▶ _Directions for this task_
In the records that follow, the lines from the one containing "2. PSUM space." to the one containing "3. Do the slots", inclusive, are to be given again exactly.

▶ _Data to use_
• • • •

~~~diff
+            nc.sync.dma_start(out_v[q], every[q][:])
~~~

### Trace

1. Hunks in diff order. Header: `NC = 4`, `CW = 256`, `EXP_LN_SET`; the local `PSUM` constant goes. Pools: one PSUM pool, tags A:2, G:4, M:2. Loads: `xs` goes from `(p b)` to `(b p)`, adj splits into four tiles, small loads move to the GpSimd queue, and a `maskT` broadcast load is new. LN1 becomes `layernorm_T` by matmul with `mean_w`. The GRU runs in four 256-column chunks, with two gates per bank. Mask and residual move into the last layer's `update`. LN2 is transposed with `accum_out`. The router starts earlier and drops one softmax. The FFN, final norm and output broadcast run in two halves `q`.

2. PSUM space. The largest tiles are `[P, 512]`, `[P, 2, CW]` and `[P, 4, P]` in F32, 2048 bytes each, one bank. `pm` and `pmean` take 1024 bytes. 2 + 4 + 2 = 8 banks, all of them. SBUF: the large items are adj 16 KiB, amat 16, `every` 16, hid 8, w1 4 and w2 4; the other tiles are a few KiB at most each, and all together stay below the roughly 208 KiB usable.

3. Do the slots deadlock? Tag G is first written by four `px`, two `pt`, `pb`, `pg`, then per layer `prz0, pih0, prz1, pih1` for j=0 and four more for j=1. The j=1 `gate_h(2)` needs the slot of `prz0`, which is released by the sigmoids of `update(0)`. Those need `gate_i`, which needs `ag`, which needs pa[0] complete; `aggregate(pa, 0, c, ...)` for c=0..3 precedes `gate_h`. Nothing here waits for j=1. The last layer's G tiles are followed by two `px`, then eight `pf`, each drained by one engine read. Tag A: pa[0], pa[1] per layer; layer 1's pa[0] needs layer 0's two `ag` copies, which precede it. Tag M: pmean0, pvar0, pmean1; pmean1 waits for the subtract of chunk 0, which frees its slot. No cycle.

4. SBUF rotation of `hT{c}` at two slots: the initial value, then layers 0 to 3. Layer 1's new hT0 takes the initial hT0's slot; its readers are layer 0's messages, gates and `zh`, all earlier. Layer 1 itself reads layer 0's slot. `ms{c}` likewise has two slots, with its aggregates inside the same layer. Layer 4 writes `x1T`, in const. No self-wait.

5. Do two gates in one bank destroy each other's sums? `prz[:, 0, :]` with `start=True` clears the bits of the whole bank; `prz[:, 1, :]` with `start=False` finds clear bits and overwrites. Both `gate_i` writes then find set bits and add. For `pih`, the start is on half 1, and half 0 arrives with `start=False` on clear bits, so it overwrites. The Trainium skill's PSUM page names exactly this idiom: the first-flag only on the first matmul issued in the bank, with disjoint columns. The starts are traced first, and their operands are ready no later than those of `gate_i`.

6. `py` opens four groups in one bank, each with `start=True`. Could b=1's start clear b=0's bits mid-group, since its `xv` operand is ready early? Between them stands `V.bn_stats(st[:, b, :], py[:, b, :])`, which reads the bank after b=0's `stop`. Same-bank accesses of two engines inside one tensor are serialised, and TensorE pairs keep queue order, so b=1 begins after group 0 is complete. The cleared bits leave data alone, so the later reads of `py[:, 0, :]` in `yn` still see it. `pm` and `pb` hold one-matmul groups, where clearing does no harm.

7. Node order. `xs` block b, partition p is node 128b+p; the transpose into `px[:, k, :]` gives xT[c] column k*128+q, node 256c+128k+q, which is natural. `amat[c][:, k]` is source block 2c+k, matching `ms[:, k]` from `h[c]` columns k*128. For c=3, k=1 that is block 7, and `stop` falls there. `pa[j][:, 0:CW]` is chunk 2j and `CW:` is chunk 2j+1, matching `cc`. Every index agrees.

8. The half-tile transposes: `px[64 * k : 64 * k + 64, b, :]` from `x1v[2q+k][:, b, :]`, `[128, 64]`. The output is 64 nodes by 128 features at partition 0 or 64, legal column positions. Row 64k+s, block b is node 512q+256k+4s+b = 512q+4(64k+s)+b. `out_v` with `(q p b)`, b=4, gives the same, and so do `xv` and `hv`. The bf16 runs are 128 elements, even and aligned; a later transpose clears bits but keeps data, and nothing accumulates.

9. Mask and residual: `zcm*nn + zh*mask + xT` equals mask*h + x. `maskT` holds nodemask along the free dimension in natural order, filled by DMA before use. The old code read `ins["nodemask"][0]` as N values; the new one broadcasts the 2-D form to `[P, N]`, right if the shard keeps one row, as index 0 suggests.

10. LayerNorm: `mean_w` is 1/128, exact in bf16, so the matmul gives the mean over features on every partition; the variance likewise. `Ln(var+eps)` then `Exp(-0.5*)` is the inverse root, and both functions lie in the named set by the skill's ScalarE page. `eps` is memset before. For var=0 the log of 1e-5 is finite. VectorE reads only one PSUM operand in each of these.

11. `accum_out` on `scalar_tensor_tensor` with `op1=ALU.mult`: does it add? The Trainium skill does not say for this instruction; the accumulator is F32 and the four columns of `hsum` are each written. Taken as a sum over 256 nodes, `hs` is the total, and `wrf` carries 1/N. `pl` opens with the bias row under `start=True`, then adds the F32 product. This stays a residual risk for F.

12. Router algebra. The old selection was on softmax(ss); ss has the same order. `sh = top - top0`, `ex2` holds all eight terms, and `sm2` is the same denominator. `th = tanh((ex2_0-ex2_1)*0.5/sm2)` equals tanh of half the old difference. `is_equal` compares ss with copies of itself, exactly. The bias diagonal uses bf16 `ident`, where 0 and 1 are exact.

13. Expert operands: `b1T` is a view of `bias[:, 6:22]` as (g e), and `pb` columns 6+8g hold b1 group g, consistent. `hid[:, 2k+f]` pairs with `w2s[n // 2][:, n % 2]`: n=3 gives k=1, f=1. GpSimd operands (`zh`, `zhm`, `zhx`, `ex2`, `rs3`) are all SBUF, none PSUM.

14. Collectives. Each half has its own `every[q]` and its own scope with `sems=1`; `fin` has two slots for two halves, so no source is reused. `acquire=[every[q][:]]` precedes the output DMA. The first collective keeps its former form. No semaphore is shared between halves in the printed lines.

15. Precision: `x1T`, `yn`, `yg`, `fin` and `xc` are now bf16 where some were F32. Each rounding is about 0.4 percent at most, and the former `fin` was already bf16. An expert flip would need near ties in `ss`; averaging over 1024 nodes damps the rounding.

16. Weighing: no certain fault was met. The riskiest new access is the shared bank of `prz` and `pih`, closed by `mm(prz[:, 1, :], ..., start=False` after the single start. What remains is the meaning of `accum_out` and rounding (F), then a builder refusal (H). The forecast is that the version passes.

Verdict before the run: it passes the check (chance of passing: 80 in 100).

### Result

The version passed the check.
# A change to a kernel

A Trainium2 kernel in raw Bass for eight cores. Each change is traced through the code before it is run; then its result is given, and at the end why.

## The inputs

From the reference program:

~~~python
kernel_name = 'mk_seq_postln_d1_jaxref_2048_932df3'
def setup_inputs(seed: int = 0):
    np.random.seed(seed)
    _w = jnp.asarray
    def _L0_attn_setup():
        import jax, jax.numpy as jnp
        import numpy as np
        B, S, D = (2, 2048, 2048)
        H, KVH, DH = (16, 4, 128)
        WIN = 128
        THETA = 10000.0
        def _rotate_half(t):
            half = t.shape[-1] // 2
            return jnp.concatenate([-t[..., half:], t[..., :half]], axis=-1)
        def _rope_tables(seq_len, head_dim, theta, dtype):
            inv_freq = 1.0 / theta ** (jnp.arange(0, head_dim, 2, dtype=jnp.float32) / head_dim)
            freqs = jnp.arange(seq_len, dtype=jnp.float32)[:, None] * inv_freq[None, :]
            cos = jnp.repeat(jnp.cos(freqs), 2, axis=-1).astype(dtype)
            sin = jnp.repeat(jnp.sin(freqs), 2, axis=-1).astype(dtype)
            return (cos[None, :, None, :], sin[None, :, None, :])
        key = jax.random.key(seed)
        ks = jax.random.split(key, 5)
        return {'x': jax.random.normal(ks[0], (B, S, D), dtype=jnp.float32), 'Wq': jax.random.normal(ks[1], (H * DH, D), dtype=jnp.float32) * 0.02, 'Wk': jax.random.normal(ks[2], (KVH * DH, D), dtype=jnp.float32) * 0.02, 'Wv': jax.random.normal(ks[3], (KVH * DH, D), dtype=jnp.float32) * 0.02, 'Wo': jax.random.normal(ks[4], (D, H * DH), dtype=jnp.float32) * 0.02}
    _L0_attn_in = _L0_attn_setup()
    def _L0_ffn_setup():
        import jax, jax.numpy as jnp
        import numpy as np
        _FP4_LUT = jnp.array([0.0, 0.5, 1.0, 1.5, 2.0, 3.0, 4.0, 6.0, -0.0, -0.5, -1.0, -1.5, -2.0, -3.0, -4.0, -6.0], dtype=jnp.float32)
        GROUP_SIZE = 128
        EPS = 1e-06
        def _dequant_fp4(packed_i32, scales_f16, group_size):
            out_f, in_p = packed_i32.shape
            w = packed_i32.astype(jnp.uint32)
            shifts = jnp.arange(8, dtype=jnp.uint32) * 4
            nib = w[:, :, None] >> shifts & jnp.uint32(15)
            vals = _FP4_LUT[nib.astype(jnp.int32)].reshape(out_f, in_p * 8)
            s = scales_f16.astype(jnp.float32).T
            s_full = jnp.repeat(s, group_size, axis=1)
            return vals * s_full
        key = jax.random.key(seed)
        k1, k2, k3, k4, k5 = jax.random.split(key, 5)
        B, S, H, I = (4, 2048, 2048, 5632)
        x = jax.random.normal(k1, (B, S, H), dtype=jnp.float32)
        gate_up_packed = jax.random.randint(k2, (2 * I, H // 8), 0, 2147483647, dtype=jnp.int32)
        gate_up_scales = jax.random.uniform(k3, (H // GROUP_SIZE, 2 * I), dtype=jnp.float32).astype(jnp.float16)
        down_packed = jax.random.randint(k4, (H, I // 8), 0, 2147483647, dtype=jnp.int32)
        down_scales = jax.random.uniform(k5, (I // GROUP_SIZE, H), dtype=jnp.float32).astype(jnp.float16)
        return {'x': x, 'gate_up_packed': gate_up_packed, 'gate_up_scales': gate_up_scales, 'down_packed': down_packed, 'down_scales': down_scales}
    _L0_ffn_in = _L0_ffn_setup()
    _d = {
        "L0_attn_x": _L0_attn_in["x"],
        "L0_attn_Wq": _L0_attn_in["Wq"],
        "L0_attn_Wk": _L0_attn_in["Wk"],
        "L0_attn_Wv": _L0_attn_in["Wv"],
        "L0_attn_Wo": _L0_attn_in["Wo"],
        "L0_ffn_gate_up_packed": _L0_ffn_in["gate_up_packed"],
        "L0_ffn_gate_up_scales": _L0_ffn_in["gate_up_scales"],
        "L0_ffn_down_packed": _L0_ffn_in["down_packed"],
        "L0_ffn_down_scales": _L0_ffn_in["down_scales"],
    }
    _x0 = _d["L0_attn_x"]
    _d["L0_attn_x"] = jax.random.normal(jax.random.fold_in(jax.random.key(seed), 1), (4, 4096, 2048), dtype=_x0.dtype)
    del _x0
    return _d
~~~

• • • •

▶ _Answer space_
2. PSUM space. The largest tiles are `[P, 512]`, `[P, 2, CW]` and `[P, 4, P]` in F32, 2048 bytes each, one bank. `pm` and `pmean` take 1024 bytes. 2 + 4 + 2 = 8 banks, all of them. SBUF: the large items are adj 16 KiB, amat 16, `every` 16, hid 8, w1 4 and w2 4; the other tiles are a few KiB at most each, and all together stay below the roughly 208 KiB usable.

3. Do the slots deadlock? Tag G is first written by four `px`, two `pt`, `pb`, `pg`, then per layer `prz0, pih0, prz1, pih1` for j=0 and four more for j=1. The j=1 `gate_h(2)` needs the slot of `prz0`, which is released by the sigmoids of `update(0)`. Those need `gate_i`, which needs `ag`, which needs pa[0] complete; `aggregate(pa, 0, c, ...)` for c=0..3 precedes `gate_h`. Nothing here waits for j=1. The last layer's G tiles are followed by two `px`, then eight `pf`, each drained by one engine read. Tag A: pa[0], pa[1] per layer; layer 1's pa[0] needs layer 0's two `ag` copies, which precede it. Tag M: pmean0, pvar0, pmean1; pmean1 waits for the subtract of chunk 0, which frees its slot. No cycle.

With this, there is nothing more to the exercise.